Addressing Challenges in Wheat Processing and Storage Through Advanced Approaches
摘要
Wheat quality is determined by physicochemical transformations that occur during preprocessing, milling, drying, and storage, and these changes determine flour functionality and end product performance. This review synthesizes recent evidence on how mechanical stress, thermal exposure, moisture redistribution, and biochemical reactions interact across wheat processing and storage systems. Across processing steps, the reviewed studies show that milling and conditioning variables govern ash distribution, starch damage, particle structure, and protein functionality, with direct implications for dough rheology, flour stability, and process efficiency. Across product applications, the evidence indicates that moderate structural modification can improve loaf volume, noodle texture, and dough handling, whereas excessive thermal or mechanical treatment weakens gluten structure and reduces functional quality.

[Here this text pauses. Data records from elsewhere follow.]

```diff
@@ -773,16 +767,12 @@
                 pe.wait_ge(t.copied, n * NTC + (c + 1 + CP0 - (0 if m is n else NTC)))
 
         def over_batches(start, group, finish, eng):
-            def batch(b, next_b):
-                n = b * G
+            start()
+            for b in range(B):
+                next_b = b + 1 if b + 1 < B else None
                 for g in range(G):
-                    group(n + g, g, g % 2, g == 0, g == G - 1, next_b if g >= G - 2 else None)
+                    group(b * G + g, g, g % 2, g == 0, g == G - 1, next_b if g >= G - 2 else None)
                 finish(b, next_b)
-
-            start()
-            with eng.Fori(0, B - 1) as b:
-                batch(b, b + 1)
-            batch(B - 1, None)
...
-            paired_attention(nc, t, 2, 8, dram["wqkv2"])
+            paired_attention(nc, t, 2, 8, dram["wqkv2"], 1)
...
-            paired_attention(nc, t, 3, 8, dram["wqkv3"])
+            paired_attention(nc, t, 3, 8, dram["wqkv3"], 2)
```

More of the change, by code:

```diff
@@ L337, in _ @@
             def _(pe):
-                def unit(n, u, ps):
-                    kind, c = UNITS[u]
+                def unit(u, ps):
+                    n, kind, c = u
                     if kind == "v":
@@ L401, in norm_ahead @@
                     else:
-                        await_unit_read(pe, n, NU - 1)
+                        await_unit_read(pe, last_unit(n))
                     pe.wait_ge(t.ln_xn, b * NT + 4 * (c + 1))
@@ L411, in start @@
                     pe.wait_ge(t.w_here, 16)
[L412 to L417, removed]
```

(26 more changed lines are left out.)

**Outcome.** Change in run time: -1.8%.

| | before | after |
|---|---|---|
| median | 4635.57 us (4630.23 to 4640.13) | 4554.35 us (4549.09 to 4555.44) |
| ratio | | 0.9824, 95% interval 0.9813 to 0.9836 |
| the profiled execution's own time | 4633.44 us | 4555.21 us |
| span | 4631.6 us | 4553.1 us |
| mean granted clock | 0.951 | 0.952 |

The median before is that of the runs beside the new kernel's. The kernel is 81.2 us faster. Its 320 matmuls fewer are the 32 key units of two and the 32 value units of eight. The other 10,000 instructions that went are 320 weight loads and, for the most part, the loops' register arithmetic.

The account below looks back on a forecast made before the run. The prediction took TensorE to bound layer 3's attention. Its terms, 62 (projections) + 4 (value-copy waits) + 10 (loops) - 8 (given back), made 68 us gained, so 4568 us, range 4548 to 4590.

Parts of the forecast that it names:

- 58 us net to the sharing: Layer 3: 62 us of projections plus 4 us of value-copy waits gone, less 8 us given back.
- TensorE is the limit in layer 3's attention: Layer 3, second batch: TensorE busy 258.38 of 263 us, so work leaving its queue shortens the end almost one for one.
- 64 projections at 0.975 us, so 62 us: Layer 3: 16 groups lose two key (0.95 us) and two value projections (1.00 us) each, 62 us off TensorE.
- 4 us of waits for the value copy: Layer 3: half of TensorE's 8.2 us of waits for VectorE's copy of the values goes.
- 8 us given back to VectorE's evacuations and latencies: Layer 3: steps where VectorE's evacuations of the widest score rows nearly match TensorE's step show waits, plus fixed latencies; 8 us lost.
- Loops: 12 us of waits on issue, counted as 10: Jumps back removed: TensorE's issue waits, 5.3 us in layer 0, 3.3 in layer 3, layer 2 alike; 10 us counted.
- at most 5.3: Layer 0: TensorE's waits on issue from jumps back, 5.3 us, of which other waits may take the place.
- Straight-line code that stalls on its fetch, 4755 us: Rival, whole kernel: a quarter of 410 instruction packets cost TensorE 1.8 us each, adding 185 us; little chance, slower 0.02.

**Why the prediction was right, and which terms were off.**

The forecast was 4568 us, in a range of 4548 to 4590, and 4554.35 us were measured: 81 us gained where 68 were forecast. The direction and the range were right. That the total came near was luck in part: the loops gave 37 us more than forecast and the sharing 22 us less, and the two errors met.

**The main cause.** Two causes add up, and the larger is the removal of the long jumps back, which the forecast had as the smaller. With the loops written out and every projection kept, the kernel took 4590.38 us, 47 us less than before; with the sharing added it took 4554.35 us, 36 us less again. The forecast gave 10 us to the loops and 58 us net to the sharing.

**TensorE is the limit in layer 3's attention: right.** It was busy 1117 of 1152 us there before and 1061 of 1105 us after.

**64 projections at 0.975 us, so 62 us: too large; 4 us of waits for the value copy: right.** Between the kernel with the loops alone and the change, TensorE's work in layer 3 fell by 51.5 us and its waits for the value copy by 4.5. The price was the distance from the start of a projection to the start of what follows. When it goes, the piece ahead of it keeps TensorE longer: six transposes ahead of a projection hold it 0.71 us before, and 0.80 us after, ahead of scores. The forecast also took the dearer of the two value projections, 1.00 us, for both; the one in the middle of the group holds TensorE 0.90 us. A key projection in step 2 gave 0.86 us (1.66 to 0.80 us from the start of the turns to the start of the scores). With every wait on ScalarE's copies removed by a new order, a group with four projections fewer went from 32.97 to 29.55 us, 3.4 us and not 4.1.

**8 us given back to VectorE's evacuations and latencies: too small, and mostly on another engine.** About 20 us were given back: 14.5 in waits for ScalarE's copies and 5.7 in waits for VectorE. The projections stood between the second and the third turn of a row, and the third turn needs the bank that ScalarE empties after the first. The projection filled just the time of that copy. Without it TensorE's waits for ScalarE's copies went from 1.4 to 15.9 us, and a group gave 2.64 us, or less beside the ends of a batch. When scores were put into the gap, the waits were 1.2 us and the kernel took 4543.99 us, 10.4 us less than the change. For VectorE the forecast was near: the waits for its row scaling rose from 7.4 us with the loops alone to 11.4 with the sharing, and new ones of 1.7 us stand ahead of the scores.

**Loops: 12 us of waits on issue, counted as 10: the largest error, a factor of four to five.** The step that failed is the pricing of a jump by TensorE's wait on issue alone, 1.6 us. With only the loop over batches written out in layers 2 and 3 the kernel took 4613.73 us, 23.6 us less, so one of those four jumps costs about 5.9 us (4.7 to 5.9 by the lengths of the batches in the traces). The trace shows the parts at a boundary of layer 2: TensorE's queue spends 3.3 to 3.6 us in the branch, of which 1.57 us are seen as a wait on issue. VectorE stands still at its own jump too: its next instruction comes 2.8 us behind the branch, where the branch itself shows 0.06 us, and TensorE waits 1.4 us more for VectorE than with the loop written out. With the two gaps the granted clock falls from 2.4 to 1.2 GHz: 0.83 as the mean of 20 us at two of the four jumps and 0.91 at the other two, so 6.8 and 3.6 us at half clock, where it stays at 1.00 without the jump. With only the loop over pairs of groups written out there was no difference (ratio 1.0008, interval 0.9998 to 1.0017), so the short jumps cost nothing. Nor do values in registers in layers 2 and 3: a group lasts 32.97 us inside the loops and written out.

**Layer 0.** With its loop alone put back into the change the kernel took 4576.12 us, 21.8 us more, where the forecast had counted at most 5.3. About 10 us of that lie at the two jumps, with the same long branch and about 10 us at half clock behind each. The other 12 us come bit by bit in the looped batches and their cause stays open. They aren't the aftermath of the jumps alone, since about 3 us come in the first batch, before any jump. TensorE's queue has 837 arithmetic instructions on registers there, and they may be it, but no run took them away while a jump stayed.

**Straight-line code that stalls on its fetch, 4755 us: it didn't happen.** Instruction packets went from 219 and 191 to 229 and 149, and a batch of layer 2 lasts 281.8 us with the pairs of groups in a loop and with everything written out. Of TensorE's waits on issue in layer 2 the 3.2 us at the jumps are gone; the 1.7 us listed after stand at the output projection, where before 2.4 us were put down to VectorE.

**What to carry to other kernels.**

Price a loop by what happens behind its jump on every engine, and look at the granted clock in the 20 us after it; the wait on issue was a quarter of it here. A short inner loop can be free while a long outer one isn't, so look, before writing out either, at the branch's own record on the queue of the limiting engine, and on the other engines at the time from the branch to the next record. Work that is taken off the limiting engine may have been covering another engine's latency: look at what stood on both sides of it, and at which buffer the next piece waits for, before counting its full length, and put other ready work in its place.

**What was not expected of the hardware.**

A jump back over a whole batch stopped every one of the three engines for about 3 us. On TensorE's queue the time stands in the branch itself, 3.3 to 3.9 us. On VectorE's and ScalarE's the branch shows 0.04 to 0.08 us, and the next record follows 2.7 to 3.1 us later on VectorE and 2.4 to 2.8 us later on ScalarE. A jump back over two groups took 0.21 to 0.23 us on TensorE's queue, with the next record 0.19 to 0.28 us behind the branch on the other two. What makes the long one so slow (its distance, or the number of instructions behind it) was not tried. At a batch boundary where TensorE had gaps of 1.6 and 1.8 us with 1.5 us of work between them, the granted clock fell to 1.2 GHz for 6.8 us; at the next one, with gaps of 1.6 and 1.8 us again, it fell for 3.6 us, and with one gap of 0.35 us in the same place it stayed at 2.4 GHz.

In drying and storage, temperature and moisture thresholds emerge as critical control factors. Drying above 60 °C accelerates gluten denaturation and color deterioration, while storage above 30 °C and relative humidity above 65–70% promotes oxidative degradation, microbial succession, and losses in protein and starch stability, highlighting the need for tighter environmental control in postharvest systems. Recent advances in spectroscopy, imaging, and machine learning demonstrate strong potential for rapid and nondestructive quality assessment, contamination screening, and process monitoring. However, wider industrial application remains limited by inconsistent calibration, variable sample conditions, and insufficient validation across cultivars and operating environments. Future progress in wheat processing will depend on standardized analytical protocols, integration of sensing with predictive control, and industrial scale validation of robust monitoring system.